Setelah sukses membuat plotting dalam Pilpres 2024, Raja Jawa membuat plot baru untuk menguasai kepemimpinan daerah di seluruh Indonesia. Plot itu sudah tersusun rapi, tetapi terjadi ”bocor alus” dengan lahirnya putusan judicial review Mahkamah Konstitusi Nomor 60 dan 70 Tahun 2024. Putusan itu memunculkan ”plot twist” yang melenceng dari skenario sang raja.
Skenario untuk menaikkan anak ragil Kaesang Pangarep bubar. Upaya melakukan eksklusi terhadap PDIP dan Anies Baswedan sebagai musuh rezim hampir berantakan. Plot twist itu memunculkan kemarahan publik. Muncullah nama Mulyono yang dengan cepat menjadi sasaran kemarahan dan hampir menjadi public enemy number one. Mulyono dimusuhi mahasiswa dan netizen karena dianggap sebagai biang kerok keruntuhan demokrasi di Indonesia.

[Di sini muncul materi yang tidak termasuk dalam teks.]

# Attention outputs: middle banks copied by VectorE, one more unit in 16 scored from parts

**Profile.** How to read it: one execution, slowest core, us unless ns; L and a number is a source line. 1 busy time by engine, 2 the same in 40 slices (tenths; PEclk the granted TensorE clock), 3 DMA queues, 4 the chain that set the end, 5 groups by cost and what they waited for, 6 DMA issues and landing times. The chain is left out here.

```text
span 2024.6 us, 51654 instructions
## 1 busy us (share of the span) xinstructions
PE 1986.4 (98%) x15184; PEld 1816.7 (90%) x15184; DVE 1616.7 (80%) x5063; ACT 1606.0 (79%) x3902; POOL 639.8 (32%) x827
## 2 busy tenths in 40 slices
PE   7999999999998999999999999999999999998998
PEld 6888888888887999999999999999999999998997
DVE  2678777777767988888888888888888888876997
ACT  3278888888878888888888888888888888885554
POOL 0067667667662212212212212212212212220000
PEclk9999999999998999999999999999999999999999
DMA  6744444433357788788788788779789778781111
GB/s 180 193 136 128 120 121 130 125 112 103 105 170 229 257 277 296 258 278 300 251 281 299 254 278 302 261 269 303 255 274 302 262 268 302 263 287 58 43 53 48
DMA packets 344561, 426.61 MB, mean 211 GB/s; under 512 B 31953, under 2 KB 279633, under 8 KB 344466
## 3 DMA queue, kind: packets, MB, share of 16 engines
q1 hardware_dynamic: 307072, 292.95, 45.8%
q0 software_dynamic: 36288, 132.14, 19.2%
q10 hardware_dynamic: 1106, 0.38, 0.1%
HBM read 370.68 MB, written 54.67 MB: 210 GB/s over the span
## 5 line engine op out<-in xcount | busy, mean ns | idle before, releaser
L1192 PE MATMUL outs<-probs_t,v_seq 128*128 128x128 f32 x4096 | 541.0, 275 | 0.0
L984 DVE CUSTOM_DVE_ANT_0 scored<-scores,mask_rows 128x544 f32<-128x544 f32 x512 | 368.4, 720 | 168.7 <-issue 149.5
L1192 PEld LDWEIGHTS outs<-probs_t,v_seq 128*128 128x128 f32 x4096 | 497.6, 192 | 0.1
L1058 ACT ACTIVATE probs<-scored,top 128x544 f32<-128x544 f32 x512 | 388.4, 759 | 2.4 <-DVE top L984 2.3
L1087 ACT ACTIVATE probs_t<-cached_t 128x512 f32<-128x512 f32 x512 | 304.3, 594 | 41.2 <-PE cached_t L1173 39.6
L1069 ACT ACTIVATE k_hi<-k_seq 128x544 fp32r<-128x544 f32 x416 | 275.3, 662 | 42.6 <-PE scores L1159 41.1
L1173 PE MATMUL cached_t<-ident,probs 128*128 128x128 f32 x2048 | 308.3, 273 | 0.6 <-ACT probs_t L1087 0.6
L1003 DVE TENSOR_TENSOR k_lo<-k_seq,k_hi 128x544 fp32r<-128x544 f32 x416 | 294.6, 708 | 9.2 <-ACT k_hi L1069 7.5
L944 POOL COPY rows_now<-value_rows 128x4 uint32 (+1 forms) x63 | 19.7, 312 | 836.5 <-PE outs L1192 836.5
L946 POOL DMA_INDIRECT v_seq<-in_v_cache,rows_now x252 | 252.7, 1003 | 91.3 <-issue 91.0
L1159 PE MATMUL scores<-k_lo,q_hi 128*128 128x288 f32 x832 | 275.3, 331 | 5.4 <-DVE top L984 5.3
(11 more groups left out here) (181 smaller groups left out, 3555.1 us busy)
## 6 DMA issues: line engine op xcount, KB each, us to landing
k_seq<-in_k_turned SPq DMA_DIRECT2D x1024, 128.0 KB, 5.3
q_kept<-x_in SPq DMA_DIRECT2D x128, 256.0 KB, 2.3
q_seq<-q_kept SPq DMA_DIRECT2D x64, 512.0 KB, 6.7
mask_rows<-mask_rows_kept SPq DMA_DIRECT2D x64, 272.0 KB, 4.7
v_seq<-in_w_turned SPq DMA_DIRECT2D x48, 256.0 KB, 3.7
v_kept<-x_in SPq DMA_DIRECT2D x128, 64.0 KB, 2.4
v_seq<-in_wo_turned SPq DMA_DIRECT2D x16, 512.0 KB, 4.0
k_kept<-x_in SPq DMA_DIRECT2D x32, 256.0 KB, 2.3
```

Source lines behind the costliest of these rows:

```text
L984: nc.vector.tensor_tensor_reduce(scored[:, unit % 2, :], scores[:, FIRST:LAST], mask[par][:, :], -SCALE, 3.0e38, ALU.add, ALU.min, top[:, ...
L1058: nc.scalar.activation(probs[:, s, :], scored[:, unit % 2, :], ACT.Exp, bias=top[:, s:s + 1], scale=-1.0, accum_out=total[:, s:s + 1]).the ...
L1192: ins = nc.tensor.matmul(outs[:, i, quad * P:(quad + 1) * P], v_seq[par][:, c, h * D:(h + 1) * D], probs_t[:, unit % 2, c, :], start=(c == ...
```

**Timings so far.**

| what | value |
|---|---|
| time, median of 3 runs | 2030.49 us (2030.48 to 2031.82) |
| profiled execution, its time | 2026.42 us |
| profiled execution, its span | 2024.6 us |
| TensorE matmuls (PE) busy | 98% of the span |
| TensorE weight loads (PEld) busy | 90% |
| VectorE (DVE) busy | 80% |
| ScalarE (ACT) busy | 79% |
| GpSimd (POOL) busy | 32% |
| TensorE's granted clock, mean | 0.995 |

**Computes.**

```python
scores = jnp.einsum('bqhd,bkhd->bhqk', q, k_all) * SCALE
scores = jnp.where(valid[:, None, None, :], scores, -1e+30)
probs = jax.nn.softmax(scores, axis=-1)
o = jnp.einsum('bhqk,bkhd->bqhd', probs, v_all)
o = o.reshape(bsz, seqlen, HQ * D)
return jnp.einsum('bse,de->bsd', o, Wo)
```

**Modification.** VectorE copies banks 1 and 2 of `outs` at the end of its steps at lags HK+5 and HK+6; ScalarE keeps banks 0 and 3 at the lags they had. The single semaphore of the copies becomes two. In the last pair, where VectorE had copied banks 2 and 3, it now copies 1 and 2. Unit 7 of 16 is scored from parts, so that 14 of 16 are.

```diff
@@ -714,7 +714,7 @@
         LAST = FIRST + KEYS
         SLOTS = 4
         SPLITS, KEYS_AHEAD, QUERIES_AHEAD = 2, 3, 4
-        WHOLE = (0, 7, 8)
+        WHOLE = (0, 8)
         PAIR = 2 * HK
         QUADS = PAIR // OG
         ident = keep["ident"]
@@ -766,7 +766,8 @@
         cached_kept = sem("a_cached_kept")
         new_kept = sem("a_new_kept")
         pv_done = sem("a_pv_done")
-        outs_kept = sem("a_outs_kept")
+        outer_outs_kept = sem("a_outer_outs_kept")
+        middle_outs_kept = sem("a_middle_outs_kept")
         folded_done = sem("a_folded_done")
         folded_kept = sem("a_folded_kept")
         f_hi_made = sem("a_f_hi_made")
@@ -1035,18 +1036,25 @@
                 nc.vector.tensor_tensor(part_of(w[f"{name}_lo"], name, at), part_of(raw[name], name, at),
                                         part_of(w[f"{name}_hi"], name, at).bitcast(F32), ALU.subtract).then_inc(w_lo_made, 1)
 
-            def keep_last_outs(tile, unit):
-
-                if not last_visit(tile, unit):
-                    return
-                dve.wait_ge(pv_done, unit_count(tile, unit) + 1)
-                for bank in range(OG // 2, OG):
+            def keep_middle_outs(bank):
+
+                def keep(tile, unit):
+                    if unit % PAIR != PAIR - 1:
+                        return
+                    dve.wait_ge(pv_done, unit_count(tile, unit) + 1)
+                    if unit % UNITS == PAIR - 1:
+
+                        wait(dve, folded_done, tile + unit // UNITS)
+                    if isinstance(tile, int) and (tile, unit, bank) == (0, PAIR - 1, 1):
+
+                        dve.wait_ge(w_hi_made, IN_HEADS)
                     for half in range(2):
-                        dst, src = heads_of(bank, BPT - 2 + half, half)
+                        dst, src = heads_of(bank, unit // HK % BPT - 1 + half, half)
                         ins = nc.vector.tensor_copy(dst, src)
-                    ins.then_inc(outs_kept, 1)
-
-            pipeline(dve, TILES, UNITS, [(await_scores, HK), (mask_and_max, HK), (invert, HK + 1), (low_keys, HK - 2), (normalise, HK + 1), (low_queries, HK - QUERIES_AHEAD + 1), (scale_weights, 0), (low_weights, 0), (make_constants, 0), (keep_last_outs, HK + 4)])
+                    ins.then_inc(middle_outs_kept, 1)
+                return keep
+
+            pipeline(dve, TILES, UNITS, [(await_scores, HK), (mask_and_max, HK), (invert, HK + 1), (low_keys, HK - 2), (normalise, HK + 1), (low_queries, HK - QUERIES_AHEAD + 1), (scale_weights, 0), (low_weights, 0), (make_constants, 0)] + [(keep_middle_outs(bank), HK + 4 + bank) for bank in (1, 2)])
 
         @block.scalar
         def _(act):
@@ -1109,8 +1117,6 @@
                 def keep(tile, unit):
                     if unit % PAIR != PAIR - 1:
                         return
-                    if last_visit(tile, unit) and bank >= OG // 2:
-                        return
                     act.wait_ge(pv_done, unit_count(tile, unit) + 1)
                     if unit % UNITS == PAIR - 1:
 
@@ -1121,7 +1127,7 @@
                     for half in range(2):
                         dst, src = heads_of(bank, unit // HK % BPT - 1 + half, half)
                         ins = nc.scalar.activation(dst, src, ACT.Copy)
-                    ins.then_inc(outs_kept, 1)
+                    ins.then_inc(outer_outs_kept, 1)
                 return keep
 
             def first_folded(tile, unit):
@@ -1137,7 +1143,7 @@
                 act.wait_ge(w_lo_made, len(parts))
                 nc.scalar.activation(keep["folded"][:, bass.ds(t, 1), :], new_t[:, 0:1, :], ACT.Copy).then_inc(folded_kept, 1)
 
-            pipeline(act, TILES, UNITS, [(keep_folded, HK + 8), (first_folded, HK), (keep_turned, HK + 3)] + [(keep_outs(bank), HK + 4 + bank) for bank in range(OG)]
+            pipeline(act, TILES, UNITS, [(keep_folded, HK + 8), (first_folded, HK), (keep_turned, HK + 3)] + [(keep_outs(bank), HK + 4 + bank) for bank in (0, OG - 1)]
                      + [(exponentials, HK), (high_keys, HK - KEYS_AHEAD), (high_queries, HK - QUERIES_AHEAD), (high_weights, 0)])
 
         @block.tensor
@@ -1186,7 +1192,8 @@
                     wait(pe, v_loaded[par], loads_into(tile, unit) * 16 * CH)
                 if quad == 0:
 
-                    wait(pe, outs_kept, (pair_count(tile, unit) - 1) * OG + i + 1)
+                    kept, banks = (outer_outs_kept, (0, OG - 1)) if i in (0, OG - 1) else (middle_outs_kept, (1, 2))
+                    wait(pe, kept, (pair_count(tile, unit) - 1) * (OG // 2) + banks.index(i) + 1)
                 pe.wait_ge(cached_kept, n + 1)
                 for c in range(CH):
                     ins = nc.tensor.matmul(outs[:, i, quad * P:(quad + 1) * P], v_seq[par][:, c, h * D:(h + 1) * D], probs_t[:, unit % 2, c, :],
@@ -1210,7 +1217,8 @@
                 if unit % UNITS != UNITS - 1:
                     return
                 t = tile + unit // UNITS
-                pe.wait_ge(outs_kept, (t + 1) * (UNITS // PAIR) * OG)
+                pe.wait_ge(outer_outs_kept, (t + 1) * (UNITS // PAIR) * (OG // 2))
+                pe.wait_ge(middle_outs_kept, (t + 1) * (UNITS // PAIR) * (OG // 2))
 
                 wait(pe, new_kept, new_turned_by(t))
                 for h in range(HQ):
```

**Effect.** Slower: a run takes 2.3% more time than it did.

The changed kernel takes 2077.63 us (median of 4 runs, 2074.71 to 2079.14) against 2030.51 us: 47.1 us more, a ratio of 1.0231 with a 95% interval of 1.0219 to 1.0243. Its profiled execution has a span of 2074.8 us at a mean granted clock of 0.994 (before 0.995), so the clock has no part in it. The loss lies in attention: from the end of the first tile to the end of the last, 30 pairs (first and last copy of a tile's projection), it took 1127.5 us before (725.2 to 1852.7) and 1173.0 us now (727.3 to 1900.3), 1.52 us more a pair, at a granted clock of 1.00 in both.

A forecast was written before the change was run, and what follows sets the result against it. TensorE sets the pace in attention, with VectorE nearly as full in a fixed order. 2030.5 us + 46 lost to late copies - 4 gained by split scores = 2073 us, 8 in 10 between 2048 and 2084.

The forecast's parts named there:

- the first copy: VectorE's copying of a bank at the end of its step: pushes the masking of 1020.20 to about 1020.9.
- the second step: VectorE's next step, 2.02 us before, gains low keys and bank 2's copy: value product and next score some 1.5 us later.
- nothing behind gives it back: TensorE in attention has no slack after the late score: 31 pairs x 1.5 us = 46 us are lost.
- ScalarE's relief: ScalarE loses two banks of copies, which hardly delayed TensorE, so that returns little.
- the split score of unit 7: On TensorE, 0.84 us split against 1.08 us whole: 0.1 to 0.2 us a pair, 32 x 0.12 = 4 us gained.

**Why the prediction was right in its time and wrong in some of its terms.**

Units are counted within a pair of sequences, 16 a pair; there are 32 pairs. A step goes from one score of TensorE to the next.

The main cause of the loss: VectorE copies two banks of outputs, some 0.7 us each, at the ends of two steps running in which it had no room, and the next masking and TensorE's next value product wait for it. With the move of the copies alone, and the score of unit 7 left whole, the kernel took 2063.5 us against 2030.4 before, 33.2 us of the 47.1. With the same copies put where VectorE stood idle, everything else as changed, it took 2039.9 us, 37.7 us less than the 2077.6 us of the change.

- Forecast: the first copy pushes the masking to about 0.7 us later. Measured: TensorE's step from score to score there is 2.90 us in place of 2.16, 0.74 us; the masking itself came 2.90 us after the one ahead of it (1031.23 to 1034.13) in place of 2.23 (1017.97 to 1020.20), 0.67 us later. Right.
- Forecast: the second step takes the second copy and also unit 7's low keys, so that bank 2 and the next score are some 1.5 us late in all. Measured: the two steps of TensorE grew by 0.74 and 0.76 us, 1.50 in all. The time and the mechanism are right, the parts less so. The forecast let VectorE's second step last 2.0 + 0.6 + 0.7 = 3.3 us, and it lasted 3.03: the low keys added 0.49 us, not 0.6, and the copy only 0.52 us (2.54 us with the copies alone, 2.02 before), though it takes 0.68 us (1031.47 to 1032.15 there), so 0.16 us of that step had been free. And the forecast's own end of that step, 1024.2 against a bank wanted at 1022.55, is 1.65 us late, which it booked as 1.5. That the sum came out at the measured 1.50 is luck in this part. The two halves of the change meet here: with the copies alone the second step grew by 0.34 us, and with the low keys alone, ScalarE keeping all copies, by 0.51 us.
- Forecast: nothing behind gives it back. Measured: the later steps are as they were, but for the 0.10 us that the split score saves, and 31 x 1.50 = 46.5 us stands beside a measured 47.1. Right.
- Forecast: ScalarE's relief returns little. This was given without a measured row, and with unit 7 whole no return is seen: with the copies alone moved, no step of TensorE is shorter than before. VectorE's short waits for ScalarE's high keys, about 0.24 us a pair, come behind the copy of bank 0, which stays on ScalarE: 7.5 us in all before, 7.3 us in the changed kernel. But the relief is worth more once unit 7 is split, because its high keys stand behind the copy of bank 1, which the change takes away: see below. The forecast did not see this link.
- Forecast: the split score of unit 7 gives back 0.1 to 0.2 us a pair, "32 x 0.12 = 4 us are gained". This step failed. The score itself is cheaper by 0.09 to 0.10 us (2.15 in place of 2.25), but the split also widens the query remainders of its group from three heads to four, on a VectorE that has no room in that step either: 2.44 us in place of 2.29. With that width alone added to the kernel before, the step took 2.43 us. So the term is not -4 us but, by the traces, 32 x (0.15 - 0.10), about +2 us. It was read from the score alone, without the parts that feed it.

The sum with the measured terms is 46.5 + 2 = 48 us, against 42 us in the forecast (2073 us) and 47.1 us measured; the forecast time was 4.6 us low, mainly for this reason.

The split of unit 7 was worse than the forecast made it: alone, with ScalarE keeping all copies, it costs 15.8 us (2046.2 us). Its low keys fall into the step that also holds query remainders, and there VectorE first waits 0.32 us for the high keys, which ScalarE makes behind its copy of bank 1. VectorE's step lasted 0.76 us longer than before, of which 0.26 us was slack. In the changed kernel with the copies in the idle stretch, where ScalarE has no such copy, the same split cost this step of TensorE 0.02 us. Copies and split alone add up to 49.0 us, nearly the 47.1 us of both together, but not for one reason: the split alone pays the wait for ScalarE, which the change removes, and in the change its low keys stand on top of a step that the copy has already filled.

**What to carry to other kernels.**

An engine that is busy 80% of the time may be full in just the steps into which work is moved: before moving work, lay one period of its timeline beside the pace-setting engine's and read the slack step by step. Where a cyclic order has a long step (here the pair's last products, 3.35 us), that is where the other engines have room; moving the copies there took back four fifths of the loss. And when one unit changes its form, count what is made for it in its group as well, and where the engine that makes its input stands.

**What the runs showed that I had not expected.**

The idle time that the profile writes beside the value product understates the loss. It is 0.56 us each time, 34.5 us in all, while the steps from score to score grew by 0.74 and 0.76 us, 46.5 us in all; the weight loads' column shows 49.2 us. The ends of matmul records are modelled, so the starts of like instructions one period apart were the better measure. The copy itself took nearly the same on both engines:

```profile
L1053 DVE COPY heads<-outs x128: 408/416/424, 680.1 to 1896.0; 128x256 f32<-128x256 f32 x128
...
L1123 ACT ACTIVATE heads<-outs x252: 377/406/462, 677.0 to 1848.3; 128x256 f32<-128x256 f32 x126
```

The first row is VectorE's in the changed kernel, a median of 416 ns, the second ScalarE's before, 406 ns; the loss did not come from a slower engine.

Skenario Mulyono terbongkar. Pencitraannya sebagai presiden rakyat yang lugu dan sederhana kolaps. Gaya hidup hedon anak dan menantunya membuat citra keluarga sederhana yang selama ini terbangun menjadi hangus seketika. Politik dinasti Mulyono berada pada ujung tanduk, terancam runtuh seperti rumah domino.
Mulyono tinggal menghitung hari sampai 20 Oktober, saat kekuasaannya berakhir. Masa-masa terakhir ini akan menentukan nasib Mulyono. Akankah ia bisa sukses dengan skenario besarnya? Atau, ia akan menemui endgame dan harus berhadapan dengan kemarahan rakyat?